Everest himself had a lot of objections against naming the
peak after him, as he himself had passed an order that the peaks to be named
after the local names available. Radhanath’s work was never recognized the way
it should have been. The politics of the highest peak continues even today.
After 60 years of the first climb on Everest on this date by Tenzing Norgay and
Edmund Hillary, people still discuss about who climbed first and not about the fact
the great feat of the Tenzing Hillary, his nurture and respect in Darjeeling in
India, even being born to a Sherpa family in the Thengbuche, Khumbu in Nepal. A
comment of Tashi Tenzing, the Grandson of the Great Mountaineer, as published
in The Telegraph from UK shows
Mr
Tenzing, 49, said: “I think my grandfather should have been knighted. He was a
member of the expedition, not just a Sherpa.
“They just gave him a bloody
medal.”
Today’s anniversary would
provide a good opportunity for "a gesture from the Queen and the people of
England to recognise that my grandfather was the man who took their flag to the
summit," he argued.
The lack of official
recognition that Tenzing allegedly suffered has been attributed to prejudices
in the British establishment at the time.

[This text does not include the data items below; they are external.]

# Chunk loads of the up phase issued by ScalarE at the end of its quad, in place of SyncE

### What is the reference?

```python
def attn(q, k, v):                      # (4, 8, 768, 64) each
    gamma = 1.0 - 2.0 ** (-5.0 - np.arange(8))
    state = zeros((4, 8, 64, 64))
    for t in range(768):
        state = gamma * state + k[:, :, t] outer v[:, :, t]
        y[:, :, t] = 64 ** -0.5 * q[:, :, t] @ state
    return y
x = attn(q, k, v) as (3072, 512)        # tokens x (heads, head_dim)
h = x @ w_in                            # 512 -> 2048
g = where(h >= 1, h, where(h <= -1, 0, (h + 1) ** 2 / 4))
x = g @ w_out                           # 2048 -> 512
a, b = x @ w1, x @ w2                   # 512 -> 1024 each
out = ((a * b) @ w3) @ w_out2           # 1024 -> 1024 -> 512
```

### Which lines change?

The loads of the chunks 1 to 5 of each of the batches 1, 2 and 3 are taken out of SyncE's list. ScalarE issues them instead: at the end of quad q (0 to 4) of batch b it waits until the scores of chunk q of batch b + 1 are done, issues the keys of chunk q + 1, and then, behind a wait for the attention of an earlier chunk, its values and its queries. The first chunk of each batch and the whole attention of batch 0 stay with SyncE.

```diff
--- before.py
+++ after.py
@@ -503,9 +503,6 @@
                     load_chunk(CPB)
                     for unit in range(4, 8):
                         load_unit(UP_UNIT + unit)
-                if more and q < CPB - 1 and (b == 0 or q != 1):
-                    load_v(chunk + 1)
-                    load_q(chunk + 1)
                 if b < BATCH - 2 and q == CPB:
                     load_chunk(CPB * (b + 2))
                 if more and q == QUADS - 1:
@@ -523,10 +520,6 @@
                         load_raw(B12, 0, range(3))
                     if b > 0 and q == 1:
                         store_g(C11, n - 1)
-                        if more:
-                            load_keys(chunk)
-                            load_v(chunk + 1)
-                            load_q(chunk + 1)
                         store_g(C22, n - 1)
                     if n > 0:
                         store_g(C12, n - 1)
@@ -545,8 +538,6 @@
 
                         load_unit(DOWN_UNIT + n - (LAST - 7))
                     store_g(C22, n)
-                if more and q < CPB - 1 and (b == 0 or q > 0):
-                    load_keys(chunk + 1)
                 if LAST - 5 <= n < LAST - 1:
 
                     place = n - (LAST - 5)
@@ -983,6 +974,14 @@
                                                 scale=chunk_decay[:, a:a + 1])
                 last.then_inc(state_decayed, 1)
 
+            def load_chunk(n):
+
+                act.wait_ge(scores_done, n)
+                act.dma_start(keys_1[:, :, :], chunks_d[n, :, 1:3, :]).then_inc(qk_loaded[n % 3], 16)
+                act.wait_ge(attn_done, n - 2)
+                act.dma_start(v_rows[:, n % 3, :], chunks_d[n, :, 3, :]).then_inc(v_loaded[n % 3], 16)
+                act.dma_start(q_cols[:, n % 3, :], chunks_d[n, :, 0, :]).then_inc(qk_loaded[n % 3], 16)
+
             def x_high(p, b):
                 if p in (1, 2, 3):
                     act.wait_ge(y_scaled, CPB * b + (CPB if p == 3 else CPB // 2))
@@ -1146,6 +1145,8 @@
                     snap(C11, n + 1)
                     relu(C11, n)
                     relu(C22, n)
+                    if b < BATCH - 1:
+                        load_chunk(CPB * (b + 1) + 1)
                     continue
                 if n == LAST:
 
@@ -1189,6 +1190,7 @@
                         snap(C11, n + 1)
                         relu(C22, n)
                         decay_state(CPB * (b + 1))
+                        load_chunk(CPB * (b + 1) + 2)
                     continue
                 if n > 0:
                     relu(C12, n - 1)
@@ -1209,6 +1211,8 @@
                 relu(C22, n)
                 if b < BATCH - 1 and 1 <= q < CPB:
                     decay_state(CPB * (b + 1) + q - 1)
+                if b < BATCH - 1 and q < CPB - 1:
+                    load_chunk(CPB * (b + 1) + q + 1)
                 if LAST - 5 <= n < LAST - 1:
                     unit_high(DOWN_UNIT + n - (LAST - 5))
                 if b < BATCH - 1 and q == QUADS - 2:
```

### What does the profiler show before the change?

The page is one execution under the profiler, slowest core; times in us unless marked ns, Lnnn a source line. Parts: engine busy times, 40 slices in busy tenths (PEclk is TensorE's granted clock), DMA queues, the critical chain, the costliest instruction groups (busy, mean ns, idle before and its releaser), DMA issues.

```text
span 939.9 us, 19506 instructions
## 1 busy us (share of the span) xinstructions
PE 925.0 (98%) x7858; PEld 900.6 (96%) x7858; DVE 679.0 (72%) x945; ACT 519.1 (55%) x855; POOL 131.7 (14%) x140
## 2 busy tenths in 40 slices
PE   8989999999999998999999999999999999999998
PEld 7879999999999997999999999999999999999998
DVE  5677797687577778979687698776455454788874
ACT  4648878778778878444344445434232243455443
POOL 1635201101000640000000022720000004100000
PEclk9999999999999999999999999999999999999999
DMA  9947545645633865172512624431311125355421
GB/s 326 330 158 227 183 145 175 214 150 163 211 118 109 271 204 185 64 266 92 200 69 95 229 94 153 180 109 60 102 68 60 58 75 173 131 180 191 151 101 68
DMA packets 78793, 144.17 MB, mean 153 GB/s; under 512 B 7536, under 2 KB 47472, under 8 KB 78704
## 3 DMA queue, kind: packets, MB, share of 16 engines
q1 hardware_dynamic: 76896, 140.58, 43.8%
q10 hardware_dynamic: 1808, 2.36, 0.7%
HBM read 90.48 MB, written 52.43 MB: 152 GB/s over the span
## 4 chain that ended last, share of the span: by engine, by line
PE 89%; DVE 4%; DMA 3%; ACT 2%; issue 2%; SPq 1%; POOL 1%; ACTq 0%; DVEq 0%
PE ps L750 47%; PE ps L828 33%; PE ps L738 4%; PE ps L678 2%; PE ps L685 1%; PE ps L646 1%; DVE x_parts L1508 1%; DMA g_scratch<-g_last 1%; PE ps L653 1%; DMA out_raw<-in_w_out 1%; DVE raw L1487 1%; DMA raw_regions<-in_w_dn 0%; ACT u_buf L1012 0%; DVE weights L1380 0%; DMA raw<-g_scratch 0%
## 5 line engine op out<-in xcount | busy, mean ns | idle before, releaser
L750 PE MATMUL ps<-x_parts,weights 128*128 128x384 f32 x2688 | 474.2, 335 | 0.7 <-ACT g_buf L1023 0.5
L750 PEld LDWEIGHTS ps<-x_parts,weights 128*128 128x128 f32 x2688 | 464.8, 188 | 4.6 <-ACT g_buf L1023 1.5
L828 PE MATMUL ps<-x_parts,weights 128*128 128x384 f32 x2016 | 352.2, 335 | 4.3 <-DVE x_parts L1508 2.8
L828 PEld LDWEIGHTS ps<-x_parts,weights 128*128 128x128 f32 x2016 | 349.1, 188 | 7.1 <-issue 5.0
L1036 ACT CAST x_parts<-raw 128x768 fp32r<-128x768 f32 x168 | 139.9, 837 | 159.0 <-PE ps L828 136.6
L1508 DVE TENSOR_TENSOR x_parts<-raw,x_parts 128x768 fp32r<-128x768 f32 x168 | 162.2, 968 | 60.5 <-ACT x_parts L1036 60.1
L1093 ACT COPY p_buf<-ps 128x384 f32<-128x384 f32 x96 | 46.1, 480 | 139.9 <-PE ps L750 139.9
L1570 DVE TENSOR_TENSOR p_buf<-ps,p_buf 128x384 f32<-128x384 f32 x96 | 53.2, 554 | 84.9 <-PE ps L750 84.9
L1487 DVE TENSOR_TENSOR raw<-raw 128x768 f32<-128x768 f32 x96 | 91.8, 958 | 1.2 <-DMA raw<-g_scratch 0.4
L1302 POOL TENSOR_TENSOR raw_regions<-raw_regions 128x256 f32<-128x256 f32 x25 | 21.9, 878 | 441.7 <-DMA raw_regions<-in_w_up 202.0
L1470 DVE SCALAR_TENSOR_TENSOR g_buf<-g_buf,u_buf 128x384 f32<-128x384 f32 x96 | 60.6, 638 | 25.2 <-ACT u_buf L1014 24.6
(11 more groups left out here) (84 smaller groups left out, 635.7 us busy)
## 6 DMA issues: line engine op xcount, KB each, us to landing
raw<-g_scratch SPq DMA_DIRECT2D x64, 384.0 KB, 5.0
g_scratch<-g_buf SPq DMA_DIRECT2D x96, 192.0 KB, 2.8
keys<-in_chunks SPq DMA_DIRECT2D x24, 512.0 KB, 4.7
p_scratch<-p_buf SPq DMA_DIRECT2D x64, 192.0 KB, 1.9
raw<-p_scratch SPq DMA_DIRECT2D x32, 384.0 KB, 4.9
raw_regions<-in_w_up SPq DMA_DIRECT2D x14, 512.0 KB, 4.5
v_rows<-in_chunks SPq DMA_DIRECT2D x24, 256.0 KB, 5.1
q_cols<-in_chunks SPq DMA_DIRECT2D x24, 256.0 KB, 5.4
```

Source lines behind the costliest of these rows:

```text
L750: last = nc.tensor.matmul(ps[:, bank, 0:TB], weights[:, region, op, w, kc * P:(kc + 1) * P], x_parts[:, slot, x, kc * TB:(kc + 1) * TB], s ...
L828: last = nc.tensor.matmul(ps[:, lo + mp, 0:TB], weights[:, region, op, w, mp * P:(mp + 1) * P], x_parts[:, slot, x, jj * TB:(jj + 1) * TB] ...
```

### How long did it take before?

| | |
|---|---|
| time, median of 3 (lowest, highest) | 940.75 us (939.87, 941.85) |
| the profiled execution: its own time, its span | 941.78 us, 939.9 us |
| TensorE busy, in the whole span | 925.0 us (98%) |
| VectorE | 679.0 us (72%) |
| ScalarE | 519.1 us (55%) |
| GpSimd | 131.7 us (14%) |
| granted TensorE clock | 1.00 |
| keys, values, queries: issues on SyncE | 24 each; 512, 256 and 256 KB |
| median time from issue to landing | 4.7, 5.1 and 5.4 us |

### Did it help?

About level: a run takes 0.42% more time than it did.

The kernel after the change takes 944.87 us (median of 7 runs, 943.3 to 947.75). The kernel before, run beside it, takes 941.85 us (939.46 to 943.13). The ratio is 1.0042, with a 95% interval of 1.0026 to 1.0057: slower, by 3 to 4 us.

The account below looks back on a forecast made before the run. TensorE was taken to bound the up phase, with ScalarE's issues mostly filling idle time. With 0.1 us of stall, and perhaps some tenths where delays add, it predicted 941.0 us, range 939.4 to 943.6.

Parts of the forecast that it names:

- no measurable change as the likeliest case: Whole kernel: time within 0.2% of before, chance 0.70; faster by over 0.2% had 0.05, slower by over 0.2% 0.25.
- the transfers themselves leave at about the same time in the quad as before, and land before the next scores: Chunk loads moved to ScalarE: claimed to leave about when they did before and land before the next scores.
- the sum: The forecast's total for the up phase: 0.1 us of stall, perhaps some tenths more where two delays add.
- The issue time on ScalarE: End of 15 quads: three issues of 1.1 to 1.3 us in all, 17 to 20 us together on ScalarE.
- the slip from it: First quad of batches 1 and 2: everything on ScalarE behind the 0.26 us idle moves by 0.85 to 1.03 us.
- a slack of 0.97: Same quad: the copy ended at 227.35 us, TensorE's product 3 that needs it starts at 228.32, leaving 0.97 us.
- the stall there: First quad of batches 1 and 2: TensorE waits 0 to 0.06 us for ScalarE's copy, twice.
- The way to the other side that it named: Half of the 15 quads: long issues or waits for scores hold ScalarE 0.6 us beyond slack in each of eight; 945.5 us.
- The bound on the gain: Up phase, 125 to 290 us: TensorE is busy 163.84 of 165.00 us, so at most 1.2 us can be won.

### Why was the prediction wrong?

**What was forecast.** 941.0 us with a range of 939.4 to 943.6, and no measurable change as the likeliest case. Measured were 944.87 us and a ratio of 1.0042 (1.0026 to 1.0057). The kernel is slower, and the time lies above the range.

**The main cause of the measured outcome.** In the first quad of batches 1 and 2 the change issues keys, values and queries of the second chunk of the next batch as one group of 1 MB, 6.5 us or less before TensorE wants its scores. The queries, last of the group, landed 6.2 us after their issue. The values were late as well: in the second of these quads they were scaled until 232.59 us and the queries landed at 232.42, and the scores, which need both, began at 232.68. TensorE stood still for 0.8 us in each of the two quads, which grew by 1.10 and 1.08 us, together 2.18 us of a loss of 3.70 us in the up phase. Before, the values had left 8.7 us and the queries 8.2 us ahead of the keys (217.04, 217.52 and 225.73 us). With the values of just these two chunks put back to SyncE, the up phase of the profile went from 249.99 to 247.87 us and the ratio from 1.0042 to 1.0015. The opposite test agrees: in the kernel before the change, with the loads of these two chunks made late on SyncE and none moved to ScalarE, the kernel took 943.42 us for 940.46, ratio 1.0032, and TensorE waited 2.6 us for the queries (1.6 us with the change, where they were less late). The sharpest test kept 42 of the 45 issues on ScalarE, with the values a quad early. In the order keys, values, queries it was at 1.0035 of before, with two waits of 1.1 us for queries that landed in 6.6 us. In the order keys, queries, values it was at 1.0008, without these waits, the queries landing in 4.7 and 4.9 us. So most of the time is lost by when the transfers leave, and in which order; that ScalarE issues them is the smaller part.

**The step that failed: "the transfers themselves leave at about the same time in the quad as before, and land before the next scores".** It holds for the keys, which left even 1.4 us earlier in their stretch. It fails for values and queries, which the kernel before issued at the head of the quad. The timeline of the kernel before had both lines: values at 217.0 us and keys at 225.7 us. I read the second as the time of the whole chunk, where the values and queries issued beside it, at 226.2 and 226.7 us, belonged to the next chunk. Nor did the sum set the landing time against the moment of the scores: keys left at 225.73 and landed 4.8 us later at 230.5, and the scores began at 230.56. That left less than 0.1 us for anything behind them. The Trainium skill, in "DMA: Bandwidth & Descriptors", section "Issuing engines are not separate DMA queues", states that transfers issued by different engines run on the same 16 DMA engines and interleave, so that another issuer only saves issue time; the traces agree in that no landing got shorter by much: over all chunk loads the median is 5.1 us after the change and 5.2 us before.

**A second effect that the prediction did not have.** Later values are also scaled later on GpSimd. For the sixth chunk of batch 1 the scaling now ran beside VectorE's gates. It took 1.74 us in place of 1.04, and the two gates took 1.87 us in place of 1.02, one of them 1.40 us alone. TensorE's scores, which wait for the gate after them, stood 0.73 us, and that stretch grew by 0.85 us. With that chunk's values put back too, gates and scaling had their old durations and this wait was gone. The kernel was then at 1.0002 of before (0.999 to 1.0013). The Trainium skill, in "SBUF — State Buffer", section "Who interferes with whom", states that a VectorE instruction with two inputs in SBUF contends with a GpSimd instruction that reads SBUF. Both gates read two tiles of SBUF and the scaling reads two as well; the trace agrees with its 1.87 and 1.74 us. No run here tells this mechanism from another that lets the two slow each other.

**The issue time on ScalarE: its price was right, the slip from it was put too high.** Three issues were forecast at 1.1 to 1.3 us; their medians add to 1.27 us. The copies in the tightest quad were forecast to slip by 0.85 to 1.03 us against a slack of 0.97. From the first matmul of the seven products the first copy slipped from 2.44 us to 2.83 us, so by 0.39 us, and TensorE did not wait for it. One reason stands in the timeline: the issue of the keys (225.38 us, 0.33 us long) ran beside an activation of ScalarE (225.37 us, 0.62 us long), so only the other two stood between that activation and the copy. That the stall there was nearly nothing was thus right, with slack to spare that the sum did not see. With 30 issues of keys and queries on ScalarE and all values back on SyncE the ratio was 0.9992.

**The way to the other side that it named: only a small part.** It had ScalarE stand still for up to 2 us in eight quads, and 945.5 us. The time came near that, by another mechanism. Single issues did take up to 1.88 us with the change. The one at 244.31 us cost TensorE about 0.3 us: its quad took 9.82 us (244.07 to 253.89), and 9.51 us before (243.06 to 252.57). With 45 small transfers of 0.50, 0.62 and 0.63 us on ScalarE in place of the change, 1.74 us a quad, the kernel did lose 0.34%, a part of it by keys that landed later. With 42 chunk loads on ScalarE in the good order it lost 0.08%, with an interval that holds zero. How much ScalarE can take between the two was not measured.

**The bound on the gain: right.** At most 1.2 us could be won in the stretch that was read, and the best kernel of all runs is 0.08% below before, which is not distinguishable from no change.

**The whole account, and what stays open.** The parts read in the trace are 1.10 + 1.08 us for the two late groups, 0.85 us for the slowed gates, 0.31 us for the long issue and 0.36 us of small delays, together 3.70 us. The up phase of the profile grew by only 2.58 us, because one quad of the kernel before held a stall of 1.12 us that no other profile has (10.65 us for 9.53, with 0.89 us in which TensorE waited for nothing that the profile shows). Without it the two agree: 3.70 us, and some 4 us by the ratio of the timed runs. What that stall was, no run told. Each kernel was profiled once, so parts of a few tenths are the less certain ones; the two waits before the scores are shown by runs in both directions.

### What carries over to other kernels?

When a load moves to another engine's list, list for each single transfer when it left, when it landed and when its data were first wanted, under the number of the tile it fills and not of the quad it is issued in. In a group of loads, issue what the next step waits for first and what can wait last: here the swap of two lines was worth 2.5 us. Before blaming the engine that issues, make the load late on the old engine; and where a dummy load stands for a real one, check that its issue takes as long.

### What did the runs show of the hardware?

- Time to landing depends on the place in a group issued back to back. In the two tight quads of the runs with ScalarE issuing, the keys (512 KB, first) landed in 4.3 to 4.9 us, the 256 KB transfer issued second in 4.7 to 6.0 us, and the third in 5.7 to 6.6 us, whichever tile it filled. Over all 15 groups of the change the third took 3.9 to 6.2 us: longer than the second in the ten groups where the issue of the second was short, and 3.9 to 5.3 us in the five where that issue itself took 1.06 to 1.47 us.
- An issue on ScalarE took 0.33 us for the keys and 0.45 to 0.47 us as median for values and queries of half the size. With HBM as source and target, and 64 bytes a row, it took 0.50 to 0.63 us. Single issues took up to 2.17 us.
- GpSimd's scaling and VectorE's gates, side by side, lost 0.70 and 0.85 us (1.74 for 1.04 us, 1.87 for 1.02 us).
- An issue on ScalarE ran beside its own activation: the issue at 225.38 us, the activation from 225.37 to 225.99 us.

How could he be knighted as a citizen of India, which was
then an independent country. Talking about his citizenship then, when he was
asked to which country did he belong, the simple man but the Great Climber
replied that Nepal is my mother who gave me birth, but India is my mother who
looked after me. Regarding the flag to the summit, he took a few things to the
summit, one is a blue and red pencil, which a small girl Nima from the Sherpa
Busty in Darjeeling had given her and the other was the ice axe with four flags:
UN, Britain, Nepal and India, the last given to him by his friend Rabindranath
Mitra, the owner of a printing press in Darjeeling. (Ref: the column by Gautam
Chakraborty published in ABP today).
My close friend, Tsering Wange was the first person to
promote Adventure Tourism from Arunachal Pradesh in India’s Northeast, this I
think was about 15 to 18 years ago. On May 18th, 2013, Anshu Jamshenpa,
his wife reached the summit for the third time. Anshu, mother of 02 daughters
had climbed the Everest twice in 10 days, 12th and 21st
of May, 2011, the only of its kind World Record. She was awarded the ‘Adventurer
of the Year 2011’ by the ATOAI (Adventure Tour Operators’ Association of India)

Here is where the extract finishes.